### SUPPLIED RECORDS

+-------+

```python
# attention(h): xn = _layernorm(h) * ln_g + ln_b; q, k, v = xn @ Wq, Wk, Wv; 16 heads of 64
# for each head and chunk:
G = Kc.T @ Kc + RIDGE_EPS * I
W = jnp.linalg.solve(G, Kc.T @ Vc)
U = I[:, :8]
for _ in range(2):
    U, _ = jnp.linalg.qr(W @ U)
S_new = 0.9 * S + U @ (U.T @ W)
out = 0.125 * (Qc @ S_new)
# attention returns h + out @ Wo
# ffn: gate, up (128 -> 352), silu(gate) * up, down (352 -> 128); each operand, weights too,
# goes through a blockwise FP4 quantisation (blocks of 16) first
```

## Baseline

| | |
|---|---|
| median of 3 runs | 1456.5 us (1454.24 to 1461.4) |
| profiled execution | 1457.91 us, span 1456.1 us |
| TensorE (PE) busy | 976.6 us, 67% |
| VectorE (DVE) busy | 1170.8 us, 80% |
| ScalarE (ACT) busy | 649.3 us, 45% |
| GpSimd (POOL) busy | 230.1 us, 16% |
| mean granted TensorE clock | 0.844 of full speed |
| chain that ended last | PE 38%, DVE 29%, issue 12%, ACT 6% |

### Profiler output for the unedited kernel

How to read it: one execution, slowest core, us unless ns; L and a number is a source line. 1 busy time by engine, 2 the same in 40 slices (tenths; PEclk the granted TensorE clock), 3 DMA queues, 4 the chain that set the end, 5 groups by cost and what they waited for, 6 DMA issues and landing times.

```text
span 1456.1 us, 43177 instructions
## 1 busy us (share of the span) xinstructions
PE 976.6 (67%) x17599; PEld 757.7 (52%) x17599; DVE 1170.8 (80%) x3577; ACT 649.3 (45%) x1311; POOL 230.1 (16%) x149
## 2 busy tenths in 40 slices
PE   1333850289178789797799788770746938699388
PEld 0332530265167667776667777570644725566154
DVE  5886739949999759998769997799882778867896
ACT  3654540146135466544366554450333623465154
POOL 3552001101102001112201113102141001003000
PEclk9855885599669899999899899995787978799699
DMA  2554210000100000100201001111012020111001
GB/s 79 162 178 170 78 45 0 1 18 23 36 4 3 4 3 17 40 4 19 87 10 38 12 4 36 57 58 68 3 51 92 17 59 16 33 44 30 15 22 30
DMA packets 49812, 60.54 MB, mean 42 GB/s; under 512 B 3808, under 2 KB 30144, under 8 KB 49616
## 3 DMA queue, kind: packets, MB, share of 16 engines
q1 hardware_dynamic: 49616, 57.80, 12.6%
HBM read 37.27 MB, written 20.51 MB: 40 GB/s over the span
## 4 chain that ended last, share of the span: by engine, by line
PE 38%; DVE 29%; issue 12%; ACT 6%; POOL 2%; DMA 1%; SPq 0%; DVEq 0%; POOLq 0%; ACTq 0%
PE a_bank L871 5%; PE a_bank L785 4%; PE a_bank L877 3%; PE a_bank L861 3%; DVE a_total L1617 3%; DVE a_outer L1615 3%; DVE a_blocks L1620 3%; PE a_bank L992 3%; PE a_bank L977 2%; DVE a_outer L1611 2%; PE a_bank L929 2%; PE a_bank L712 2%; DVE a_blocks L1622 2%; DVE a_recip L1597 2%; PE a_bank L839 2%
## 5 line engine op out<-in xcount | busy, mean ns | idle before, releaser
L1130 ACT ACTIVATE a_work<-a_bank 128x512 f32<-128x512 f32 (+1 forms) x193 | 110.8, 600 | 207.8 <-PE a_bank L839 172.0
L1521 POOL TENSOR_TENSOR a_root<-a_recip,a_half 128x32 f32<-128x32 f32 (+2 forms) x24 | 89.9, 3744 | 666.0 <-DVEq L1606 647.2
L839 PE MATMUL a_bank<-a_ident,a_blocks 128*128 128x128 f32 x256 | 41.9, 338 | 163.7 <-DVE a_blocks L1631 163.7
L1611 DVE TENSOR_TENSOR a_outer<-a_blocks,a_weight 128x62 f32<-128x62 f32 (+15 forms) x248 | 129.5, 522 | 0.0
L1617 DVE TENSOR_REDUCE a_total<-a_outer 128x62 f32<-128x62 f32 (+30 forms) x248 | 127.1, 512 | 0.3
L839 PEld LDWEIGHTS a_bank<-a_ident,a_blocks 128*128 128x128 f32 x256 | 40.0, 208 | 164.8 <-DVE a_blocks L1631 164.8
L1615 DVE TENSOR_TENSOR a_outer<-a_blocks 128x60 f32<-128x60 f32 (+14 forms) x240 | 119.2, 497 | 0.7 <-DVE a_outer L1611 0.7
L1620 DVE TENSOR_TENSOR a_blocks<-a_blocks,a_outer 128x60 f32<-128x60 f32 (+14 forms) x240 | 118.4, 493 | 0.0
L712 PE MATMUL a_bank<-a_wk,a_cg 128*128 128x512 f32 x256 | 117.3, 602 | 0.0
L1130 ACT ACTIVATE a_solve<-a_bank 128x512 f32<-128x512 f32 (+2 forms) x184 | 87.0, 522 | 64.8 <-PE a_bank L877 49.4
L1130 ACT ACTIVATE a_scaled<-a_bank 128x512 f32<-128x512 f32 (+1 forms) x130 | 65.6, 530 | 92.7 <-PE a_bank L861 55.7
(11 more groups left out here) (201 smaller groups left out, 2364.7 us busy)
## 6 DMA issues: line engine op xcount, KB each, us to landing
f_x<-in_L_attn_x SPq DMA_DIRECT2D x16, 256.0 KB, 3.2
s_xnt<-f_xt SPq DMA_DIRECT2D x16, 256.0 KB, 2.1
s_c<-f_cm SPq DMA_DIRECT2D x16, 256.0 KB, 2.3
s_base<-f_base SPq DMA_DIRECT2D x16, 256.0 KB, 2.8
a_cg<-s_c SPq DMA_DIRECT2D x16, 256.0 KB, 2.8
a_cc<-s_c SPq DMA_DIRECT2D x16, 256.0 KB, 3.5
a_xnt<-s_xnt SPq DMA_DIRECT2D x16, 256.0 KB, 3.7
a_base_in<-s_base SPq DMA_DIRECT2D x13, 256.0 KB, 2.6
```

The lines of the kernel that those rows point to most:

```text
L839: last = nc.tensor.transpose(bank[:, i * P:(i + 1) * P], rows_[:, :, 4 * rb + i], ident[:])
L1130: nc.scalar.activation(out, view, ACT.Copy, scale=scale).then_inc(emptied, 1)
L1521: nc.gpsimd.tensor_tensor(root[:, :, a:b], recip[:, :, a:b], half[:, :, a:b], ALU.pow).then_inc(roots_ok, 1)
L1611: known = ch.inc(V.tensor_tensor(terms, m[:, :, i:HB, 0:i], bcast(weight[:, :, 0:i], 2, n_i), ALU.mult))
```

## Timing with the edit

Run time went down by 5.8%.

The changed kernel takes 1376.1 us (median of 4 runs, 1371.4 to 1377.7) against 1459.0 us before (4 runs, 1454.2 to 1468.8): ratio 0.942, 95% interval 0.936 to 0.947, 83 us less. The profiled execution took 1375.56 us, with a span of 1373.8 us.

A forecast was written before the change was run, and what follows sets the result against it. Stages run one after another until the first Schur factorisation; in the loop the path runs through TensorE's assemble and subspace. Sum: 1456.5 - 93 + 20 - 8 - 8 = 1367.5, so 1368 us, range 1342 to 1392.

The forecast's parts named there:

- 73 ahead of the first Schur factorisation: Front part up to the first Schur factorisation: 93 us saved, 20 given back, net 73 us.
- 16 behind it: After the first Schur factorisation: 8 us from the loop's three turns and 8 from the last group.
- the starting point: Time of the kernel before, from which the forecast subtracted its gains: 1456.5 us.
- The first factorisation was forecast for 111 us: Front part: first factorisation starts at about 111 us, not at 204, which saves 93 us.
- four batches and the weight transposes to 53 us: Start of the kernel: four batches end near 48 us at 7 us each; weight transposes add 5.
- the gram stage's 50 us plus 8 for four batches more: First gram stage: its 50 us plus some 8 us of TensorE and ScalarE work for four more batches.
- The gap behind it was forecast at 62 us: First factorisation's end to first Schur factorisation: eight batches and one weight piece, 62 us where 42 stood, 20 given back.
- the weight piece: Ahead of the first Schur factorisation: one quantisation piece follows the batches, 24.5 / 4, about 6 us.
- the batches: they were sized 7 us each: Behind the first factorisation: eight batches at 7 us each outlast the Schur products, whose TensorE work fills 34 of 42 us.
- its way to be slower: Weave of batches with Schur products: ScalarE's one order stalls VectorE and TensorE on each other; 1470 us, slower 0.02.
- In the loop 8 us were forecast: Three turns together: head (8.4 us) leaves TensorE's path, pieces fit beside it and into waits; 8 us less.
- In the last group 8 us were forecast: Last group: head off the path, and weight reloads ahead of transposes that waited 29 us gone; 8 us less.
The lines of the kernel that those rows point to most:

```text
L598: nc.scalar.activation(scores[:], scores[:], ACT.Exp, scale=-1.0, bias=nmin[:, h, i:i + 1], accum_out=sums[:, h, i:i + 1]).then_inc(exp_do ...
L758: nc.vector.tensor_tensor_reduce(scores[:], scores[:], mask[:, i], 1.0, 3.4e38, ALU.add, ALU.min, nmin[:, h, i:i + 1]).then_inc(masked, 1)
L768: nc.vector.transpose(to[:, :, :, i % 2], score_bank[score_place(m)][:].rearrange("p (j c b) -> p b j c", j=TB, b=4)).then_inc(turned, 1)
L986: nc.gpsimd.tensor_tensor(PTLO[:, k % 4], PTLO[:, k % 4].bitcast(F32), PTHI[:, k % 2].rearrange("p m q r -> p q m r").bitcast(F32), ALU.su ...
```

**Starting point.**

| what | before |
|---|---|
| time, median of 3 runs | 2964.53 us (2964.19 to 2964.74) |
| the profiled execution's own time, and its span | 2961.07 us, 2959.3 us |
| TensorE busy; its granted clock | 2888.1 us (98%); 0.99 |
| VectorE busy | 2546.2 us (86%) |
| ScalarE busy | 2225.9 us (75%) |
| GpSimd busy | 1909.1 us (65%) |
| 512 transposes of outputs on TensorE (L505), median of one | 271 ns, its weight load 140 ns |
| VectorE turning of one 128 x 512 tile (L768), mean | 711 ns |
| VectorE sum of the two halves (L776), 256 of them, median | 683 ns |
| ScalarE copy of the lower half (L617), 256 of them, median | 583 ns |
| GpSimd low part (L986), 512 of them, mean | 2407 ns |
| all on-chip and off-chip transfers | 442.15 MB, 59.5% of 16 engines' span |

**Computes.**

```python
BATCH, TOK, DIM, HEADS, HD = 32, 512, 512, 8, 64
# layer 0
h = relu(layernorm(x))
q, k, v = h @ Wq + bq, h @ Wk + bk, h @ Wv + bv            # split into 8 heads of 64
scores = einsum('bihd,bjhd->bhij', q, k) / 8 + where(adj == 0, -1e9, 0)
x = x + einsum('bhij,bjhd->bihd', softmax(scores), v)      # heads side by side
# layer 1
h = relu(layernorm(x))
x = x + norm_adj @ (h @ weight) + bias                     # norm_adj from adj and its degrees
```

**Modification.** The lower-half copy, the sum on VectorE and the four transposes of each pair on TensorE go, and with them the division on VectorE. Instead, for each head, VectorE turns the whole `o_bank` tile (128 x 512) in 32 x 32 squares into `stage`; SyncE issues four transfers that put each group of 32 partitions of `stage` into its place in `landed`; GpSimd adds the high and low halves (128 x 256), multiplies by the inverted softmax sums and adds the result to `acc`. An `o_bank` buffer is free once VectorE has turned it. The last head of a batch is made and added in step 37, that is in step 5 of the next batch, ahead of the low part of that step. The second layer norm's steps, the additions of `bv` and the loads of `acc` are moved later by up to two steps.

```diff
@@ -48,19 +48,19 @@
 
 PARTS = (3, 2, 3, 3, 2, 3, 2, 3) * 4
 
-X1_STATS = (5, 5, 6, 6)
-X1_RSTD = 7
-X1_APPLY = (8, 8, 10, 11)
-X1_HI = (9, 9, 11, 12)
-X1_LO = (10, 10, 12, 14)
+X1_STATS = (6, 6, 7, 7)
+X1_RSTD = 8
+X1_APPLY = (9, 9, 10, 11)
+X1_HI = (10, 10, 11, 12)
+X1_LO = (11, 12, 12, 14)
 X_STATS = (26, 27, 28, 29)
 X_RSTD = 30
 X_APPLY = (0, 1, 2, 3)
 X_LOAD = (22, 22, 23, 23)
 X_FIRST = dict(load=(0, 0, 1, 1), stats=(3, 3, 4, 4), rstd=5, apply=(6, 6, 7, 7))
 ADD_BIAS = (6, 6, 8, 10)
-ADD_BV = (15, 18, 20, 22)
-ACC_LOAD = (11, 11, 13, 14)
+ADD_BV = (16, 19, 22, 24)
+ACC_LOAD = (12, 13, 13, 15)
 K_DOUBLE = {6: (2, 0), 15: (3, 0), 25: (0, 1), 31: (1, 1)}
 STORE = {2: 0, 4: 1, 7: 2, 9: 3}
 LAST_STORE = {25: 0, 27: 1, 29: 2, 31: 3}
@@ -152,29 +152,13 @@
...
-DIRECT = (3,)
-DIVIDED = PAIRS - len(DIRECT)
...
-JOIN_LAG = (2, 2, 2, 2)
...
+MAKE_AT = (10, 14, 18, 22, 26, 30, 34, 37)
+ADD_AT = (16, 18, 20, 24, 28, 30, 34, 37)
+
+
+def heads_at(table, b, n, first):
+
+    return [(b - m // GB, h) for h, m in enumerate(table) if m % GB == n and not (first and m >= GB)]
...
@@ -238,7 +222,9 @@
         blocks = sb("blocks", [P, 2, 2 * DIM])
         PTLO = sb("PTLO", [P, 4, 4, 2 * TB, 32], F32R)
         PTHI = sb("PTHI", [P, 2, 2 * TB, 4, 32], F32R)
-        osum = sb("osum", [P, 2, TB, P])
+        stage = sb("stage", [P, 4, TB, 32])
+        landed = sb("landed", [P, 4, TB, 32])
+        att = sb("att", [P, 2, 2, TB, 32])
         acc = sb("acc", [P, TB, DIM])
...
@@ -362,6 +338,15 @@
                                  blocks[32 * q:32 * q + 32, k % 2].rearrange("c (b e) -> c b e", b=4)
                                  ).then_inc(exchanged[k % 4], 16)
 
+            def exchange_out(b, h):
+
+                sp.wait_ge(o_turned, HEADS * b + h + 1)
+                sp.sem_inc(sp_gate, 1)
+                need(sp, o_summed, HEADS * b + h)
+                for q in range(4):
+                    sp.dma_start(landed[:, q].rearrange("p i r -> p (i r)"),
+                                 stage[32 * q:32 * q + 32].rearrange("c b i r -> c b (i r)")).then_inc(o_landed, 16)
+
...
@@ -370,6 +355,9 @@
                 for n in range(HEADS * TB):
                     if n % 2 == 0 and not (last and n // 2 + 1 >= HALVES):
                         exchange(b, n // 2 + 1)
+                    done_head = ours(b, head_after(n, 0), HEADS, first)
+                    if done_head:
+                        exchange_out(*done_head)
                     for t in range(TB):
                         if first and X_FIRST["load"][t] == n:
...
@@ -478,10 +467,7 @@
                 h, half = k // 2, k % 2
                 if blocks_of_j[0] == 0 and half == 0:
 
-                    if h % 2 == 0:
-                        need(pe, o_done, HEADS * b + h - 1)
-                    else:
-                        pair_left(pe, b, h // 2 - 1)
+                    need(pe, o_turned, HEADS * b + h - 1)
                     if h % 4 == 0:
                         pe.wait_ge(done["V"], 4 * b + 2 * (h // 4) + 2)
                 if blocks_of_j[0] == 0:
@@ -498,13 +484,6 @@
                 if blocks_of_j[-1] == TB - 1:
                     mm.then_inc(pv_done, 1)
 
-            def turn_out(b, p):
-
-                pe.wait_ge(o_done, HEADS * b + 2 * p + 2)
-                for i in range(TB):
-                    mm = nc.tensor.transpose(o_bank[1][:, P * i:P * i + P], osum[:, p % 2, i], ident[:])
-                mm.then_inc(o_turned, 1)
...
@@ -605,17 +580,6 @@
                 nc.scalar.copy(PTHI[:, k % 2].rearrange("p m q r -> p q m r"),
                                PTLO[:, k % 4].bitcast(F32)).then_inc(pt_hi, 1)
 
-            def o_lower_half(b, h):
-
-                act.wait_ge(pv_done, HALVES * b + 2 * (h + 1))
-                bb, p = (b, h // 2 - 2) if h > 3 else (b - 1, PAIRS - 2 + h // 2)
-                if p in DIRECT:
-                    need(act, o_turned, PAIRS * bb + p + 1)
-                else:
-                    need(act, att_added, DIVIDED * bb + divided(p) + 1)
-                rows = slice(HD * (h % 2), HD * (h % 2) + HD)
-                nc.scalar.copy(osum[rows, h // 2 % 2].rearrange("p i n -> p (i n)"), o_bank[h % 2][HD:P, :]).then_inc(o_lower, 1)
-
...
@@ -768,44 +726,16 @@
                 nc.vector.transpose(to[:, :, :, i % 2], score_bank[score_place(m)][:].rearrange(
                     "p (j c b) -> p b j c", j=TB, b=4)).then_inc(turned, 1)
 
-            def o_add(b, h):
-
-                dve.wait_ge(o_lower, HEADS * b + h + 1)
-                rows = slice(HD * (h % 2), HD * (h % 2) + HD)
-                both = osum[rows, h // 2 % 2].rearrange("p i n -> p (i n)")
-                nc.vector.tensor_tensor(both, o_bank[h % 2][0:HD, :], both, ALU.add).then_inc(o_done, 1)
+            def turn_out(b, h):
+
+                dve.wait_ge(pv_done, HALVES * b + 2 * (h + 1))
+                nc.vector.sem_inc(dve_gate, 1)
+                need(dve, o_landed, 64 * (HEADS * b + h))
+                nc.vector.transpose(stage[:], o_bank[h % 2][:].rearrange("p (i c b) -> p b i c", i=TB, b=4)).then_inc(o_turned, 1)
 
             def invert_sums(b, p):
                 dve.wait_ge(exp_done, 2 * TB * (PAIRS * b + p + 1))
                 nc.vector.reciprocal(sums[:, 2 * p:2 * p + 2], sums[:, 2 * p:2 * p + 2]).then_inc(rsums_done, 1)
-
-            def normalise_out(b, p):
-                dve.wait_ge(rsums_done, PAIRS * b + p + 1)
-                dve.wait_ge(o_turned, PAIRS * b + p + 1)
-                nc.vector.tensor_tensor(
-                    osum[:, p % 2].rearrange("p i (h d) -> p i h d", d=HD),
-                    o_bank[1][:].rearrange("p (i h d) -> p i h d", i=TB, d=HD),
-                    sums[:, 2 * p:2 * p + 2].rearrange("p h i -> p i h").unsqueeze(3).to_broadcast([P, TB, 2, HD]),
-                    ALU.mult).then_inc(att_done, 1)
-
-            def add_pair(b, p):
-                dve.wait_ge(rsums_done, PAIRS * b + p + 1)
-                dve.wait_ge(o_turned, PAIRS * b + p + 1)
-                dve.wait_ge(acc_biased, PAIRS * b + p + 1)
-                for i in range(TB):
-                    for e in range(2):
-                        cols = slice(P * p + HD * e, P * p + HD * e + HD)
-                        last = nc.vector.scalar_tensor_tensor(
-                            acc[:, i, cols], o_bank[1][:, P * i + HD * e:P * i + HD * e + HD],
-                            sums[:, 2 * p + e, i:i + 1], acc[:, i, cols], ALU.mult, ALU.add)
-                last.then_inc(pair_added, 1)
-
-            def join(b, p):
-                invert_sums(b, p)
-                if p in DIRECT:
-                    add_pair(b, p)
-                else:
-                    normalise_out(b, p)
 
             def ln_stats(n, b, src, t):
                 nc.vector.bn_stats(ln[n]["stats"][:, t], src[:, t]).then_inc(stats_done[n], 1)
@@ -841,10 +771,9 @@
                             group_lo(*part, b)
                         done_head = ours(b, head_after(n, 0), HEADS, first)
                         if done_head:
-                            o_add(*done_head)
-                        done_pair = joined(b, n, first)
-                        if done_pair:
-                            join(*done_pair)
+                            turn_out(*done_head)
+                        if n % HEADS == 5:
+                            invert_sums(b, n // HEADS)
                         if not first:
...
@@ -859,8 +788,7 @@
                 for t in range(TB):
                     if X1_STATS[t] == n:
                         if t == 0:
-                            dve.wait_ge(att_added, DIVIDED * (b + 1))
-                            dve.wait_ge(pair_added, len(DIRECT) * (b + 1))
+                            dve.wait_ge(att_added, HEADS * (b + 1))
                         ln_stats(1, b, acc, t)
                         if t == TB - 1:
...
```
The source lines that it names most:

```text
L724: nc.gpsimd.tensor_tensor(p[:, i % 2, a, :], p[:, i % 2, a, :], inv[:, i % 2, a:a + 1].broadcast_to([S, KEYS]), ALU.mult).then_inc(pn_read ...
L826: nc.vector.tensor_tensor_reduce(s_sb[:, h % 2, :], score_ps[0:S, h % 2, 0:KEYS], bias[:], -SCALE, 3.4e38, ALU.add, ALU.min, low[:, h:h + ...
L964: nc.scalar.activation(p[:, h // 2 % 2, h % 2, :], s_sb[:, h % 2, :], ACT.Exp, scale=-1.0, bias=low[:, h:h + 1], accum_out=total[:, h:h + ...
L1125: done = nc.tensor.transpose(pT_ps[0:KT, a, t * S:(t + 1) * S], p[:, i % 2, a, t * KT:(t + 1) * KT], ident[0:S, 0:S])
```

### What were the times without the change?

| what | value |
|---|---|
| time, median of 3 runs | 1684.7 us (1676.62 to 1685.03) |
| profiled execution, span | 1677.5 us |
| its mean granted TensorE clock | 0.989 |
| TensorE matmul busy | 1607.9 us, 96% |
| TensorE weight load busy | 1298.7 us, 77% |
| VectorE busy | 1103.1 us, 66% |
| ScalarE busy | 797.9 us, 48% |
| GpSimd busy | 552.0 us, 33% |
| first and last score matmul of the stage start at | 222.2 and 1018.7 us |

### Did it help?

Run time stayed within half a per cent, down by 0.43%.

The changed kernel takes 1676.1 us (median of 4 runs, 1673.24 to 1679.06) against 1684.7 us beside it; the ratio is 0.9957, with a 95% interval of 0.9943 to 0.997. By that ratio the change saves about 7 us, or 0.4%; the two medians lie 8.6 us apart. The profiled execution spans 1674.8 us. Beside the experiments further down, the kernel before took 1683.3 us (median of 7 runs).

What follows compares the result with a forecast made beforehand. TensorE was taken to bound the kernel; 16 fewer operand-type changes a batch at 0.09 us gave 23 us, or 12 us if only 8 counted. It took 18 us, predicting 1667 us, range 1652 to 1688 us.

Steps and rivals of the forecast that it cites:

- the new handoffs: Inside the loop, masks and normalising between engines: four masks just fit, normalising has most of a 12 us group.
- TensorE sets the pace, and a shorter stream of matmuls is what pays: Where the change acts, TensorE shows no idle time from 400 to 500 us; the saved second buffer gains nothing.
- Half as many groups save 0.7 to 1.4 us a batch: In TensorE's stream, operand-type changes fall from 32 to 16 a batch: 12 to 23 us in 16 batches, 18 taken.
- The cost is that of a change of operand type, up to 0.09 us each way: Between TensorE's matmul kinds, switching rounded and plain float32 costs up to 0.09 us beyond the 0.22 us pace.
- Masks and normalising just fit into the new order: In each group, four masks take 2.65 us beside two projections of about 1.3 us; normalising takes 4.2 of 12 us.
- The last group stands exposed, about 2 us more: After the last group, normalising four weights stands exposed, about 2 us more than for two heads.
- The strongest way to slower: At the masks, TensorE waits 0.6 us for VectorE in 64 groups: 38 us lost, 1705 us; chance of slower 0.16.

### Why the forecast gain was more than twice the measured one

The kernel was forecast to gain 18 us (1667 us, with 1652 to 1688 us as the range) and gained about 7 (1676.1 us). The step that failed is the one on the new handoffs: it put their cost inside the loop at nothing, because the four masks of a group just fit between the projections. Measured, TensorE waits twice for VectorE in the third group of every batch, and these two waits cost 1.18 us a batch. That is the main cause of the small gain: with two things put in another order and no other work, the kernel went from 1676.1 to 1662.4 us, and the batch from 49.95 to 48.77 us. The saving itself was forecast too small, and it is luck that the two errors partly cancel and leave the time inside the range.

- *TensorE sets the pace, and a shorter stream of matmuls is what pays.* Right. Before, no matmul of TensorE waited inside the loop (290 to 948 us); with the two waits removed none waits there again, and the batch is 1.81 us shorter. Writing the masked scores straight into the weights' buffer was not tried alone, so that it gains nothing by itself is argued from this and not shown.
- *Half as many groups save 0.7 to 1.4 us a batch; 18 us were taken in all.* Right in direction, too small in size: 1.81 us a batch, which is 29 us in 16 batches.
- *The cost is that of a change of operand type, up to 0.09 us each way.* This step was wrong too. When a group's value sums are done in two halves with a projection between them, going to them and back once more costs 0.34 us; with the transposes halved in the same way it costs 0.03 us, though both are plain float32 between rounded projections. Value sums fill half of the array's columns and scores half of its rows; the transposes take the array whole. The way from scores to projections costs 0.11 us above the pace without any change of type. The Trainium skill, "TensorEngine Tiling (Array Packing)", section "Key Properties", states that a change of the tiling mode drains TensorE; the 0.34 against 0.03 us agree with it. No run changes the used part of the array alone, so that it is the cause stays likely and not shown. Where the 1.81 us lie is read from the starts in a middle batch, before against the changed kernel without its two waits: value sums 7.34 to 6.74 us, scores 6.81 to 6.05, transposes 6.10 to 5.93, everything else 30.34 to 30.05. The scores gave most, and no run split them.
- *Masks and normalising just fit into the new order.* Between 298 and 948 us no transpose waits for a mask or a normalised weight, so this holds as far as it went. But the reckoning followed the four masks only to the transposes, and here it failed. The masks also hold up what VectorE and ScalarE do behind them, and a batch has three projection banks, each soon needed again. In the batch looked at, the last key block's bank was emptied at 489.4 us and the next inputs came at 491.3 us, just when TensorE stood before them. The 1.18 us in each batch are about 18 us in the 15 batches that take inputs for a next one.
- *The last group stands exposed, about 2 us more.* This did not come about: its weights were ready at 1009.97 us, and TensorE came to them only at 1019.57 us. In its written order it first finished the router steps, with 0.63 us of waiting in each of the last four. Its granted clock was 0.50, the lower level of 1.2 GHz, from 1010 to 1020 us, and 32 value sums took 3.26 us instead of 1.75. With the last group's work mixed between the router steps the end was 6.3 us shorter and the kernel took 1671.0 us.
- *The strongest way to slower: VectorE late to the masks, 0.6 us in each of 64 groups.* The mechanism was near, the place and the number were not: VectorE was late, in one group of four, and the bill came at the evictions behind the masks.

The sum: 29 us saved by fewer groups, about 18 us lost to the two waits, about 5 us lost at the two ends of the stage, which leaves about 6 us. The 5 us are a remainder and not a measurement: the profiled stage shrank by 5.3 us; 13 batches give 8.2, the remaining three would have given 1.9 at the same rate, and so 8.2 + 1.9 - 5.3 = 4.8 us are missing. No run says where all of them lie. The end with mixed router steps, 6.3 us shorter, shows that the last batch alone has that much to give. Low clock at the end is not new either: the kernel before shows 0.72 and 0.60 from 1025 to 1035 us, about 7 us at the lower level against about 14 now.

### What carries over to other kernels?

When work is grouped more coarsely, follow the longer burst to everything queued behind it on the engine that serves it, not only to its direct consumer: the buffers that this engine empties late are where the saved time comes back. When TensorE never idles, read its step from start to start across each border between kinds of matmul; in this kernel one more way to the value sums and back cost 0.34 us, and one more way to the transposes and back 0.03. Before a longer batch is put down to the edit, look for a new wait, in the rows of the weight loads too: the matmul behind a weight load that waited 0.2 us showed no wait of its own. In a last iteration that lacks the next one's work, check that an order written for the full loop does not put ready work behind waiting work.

+-------+

### TASK INSTRUCTIONS
Among the lines above, find those holding "source" and copy each one.

### WRITTEN ANSWER
How to read it: one execution, slowest core, us unless ns; L and a number is a source line. 1 busy time by engine, 2 the same in 40 slices (tenths; PEclk the granted TensorE clock), 3 DMA queues, 4 the chain that set the end, 5 groups by cost and what they waited for, 6 DMA issues and landing times.
The source lines that it names most:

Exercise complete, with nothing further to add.